Problem statement:
Only a slice of the listing below is wanted. Retype the lines from the one containing "qkv = jnp.transpose(qkv, (2, 0, 3, 1, 4))" through the one containing "L0_tok_A_log, L0_tok_D, L0_tok_out_proj_w)", exactly, both ends included.
# # # #
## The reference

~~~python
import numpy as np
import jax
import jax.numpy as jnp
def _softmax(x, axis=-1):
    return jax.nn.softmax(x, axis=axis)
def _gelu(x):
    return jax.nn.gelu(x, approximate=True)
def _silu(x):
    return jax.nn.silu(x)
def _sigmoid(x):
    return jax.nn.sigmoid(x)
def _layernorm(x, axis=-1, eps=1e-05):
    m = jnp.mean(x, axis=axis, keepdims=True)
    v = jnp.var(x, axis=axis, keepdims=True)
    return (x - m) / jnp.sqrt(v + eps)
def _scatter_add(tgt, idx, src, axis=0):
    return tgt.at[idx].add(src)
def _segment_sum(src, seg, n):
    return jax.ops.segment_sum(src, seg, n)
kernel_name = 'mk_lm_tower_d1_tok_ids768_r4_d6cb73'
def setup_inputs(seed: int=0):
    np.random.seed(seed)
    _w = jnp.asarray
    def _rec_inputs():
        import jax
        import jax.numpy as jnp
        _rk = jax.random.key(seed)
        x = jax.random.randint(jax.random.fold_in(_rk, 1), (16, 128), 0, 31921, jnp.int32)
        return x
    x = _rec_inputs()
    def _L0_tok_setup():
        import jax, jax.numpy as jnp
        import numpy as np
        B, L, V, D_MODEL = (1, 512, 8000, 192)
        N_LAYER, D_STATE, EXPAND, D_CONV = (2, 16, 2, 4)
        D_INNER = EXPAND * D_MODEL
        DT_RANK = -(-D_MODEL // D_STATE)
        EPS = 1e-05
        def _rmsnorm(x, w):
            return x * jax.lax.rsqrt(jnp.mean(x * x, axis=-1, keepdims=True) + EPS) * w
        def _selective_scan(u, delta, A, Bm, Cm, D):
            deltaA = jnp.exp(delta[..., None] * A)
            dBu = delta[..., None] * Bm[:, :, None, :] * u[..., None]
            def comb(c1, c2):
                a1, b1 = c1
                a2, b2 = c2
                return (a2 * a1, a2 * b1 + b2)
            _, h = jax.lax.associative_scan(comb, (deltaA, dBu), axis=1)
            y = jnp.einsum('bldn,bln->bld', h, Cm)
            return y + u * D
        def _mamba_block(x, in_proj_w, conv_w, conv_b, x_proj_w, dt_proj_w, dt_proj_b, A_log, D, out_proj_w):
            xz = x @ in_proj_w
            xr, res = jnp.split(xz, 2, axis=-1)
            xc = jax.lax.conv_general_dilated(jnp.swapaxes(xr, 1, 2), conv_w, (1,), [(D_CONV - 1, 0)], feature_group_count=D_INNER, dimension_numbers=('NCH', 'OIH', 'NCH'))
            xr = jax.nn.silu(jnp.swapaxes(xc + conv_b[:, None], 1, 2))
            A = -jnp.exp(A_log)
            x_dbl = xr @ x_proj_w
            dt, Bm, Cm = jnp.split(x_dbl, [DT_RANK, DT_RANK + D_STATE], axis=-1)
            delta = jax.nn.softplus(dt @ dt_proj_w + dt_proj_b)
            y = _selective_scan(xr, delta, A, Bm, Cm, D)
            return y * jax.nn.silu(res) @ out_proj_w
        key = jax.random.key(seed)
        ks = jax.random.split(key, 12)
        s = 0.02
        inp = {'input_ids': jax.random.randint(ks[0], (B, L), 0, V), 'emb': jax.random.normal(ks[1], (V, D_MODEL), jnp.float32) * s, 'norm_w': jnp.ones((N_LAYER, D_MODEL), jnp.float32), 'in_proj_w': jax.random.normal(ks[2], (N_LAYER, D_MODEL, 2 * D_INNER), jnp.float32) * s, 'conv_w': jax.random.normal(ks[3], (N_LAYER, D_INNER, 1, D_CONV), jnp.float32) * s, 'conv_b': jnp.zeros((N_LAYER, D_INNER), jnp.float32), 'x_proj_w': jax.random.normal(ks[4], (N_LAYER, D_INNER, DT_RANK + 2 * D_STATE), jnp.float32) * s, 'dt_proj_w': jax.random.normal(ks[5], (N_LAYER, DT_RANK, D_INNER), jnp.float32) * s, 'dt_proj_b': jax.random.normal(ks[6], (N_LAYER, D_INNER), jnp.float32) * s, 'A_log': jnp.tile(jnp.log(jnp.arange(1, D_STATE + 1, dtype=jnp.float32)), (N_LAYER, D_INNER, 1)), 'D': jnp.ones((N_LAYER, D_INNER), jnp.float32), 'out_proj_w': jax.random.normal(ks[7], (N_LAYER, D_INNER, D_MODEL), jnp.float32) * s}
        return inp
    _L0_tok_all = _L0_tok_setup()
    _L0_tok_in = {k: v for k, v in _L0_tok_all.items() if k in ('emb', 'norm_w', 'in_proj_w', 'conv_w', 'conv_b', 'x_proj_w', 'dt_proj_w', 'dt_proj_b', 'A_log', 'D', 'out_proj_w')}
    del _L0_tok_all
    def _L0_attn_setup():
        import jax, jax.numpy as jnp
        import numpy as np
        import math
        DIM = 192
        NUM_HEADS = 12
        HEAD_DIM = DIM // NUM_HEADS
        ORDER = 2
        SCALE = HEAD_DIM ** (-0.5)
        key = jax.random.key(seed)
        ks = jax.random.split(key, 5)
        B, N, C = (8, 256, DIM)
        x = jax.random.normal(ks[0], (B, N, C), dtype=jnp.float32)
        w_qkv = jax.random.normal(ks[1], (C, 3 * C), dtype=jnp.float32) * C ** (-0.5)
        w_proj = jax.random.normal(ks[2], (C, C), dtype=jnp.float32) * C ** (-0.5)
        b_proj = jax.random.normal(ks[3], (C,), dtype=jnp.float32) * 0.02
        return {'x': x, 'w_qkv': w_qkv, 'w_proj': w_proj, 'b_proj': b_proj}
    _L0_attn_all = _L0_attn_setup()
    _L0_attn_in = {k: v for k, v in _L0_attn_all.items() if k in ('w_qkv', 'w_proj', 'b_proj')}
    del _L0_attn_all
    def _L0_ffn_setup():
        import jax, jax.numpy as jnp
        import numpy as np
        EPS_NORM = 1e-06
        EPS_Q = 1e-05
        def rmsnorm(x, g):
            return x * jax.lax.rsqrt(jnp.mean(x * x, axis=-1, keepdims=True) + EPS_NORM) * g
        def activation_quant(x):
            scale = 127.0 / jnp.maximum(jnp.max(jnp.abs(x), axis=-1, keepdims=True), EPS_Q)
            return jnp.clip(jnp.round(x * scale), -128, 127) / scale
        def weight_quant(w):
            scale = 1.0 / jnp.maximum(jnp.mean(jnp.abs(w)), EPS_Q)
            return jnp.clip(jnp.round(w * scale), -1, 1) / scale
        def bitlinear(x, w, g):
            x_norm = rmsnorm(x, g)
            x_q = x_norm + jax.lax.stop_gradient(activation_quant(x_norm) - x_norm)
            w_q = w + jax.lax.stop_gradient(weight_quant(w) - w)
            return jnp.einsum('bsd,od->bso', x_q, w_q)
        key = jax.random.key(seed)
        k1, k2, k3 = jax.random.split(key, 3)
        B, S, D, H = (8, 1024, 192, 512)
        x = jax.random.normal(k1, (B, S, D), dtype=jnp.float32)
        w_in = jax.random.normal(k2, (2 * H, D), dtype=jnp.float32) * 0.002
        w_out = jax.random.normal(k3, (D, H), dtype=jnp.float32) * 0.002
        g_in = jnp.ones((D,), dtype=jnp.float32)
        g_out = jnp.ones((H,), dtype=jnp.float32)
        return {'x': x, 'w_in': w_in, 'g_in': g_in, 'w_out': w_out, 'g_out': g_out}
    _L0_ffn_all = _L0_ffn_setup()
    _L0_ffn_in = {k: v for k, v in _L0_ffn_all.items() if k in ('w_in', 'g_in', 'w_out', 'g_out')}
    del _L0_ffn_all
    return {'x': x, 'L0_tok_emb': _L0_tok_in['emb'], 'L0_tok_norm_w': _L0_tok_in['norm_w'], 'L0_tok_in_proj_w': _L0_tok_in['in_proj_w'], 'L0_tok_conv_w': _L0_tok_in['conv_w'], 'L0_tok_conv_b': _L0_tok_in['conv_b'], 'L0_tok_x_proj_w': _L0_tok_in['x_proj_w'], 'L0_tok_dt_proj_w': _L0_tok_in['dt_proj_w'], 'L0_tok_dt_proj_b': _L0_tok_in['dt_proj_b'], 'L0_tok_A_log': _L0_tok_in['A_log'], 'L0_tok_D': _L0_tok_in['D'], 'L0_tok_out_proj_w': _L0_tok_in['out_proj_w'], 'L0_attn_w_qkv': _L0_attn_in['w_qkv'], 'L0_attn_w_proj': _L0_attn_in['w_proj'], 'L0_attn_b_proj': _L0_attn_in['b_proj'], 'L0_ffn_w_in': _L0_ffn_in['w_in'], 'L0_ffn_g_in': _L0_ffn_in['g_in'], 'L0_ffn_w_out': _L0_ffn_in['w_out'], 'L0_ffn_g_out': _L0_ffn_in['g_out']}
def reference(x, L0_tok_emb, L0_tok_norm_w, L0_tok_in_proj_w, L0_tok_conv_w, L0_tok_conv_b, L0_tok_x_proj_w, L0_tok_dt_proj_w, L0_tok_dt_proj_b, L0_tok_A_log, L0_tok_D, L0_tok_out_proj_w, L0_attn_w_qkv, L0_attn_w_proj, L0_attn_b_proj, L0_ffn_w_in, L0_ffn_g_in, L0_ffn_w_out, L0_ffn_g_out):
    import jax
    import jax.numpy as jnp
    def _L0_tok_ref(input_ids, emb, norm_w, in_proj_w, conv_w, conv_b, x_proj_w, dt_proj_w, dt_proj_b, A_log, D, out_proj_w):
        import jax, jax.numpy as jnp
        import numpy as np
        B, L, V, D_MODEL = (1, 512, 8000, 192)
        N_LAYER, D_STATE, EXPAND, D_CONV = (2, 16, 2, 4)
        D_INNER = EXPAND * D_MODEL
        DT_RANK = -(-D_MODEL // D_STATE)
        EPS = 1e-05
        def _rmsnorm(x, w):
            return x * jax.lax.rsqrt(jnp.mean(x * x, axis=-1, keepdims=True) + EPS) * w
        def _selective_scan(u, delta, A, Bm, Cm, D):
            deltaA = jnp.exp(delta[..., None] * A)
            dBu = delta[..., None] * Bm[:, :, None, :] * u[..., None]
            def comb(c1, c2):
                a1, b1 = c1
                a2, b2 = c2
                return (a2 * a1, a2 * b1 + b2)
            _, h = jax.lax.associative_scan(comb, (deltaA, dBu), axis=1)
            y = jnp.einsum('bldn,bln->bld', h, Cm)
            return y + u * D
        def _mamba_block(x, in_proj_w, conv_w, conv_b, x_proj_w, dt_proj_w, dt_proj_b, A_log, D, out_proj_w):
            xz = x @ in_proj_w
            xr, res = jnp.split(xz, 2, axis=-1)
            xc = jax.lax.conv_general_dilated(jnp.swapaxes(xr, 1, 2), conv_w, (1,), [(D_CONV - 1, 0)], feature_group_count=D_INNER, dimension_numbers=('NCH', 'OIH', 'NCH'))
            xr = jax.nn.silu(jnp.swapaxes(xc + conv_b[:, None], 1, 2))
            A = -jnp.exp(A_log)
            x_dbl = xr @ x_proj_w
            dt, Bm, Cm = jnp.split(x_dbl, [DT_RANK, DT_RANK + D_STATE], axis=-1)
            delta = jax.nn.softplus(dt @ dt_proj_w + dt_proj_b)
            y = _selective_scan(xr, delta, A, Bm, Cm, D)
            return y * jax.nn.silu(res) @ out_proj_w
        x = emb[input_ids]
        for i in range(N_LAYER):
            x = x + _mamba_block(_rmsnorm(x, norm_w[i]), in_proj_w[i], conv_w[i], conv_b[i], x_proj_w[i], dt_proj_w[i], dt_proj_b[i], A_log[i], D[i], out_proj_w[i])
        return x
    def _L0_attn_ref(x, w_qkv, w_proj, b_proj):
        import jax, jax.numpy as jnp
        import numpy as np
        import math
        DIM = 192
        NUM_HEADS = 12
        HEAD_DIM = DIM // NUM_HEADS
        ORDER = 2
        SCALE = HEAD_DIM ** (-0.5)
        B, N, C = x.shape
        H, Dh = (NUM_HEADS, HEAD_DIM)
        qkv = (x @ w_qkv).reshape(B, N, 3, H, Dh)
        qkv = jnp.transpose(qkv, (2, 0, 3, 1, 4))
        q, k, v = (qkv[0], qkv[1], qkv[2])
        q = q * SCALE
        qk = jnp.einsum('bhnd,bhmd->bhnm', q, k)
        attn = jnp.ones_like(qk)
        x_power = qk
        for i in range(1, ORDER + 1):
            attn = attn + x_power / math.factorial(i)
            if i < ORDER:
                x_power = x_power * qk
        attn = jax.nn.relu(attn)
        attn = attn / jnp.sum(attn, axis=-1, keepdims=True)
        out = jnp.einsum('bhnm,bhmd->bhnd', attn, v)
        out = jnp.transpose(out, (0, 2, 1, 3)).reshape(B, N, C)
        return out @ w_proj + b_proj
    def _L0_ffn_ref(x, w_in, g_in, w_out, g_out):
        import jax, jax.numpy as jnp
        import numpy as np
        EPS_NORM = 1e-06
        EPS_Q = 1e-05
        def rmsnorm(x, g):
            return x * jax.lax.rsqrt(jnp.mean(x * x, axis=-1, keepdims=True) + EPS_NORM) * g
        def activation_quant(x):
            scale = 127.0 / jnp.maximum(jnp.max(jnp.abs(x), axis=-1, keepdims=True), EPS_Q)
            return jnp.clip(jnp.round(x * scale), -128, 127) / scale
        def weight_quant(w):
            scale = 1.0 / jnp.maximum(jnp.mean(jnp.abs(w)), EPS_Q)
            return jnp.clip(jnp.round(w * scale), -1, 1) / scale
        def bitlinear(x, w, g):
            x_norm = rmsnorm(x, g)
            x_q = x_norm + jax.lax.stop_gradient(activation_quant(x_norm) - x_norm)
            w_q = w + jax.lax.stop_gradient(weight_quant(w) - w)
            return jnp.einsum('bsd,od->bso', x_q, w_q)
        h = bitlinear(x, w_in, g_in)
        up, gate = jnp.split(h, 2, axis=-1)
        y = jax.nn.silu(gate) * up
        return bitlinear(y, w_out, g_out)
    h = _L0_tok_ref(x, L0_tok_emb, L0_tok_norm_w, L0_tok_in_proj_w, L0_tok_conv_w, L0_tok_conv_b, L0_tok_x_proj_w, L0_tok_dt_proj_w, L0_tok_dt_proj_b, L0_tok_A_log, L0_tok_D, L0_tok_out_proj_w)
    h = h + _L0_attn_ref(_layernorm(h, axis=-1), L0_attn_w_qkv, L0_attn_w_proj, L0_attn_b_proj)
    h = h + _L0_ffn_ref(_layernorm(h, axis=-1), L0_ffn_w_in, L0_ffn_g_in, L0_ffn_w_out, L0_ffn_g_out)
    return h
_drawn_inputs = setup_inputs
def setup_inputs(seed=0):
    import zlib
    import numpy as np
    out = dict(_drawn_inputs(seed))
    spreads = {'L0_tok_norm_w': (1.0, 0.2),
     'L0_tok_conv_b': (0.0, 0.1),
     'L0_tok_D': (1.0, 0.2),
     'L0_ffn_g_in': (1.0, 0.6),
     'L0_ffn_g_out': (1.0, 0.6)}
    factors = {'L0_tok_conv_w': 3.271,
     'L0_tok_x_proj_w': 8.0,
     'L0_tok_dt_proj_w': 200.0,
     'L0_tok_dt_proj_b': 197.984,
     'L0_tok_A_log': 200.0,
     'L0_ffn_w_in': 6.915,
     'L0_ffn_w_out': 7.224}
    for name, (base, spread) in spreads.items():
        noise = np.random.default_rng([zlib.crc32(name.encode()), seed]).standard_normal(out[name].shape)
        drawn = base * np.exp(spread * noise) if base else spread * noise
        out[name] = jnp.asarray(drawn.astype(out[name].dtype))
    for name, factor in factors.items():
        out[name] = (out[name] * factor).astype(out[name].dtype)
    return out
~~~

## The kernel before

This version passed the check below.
# # # #
Task answer:
        qkv = jnp.transpose(qkv, (2, 0, 3, 1, 4))
        q, k, v = (qkv[0], qkv[1], qkv[2])
        q = q * SCALE
        qk = jnp.einsum('bhnd,bhmd->bhnm', q, k)
        attn = jnp.ones_like(qk)
        x_power = qk
        for i in range(1, ORDER + 1):
            attn = attn + x_power / math.factorial(i)
            if i < ORDER:
                x_power = x_power * qk
        attn = jax.nn.relu(attn)
        attn = attn / jnp.sum(attn, axis=-1, keepdims=True)
        out = jnp.einsum('bhnm,bhmd->bhnd', attn, v)
        out = jnp.transpose(out, (0, 2, 1, 3)).reshape(B, N, C)
        return out @ w_proj + b_proj
    def _L0_ffn_ref(x, w_in, g_in, w_out, g_out):
        import jax, jax.numpy as jnp
        import numpy as np
        EPS_NORM = 1e-06
        EPS_Q = 1e-05
        def rmsnorm(x, g):
            return x * jax.lax.rsqrt(jnp.mean(x * x, axis=-1, keepdims=True) + EPS_NORM) * g
        def activation_quant(x):
            scale = 127.0 / jnp.maximum(jnp.max(jnp.abs(x), axis=-1, keepdims=True), EPS_Q)
            return jnp.clip(jnp.round(x * scale), -128, 127) / scale
        def weight_quant(w):
            scale = 1.0 / jnp.maximum(jnp.mean(jnp.abs(w)), EPS_Q)
            return jnp.clip(jnp.round(w * scale), -1, 1) / scale
        def bitlinear(x, w, g):
            x_norm = rmsnorm(x, g)
            x_q = x_norm + jax.lax.stop_gradient(activation_quant(x_norm) - x_norm)
            w_q = w + jax.lax.stop_gradient(weight_quant(w) - w)
            return jnp.einsum('bsd,od->bso', x_q, w_q)
        h = bitlinear(x, w_in, g_in)
        up, gate = jnp.split(h, 2, axis=-1)
        y = jax.nn.silu(gate) * up
        return bitlinear(y, w_out, g_out)
    h = _L0_tok_ref(x, L0_tok_emb, L0_tok_norm_w, L0_tok_in_proj_w, L0_tok_conv_w, L0_tok_conv_b, L0_tok_x_proj_w, L0_tok_dt_proj_w, L0_tok_dt_proj_b, L0_tok_A_log, L0_tok_D, L0_tok_out_proj_w)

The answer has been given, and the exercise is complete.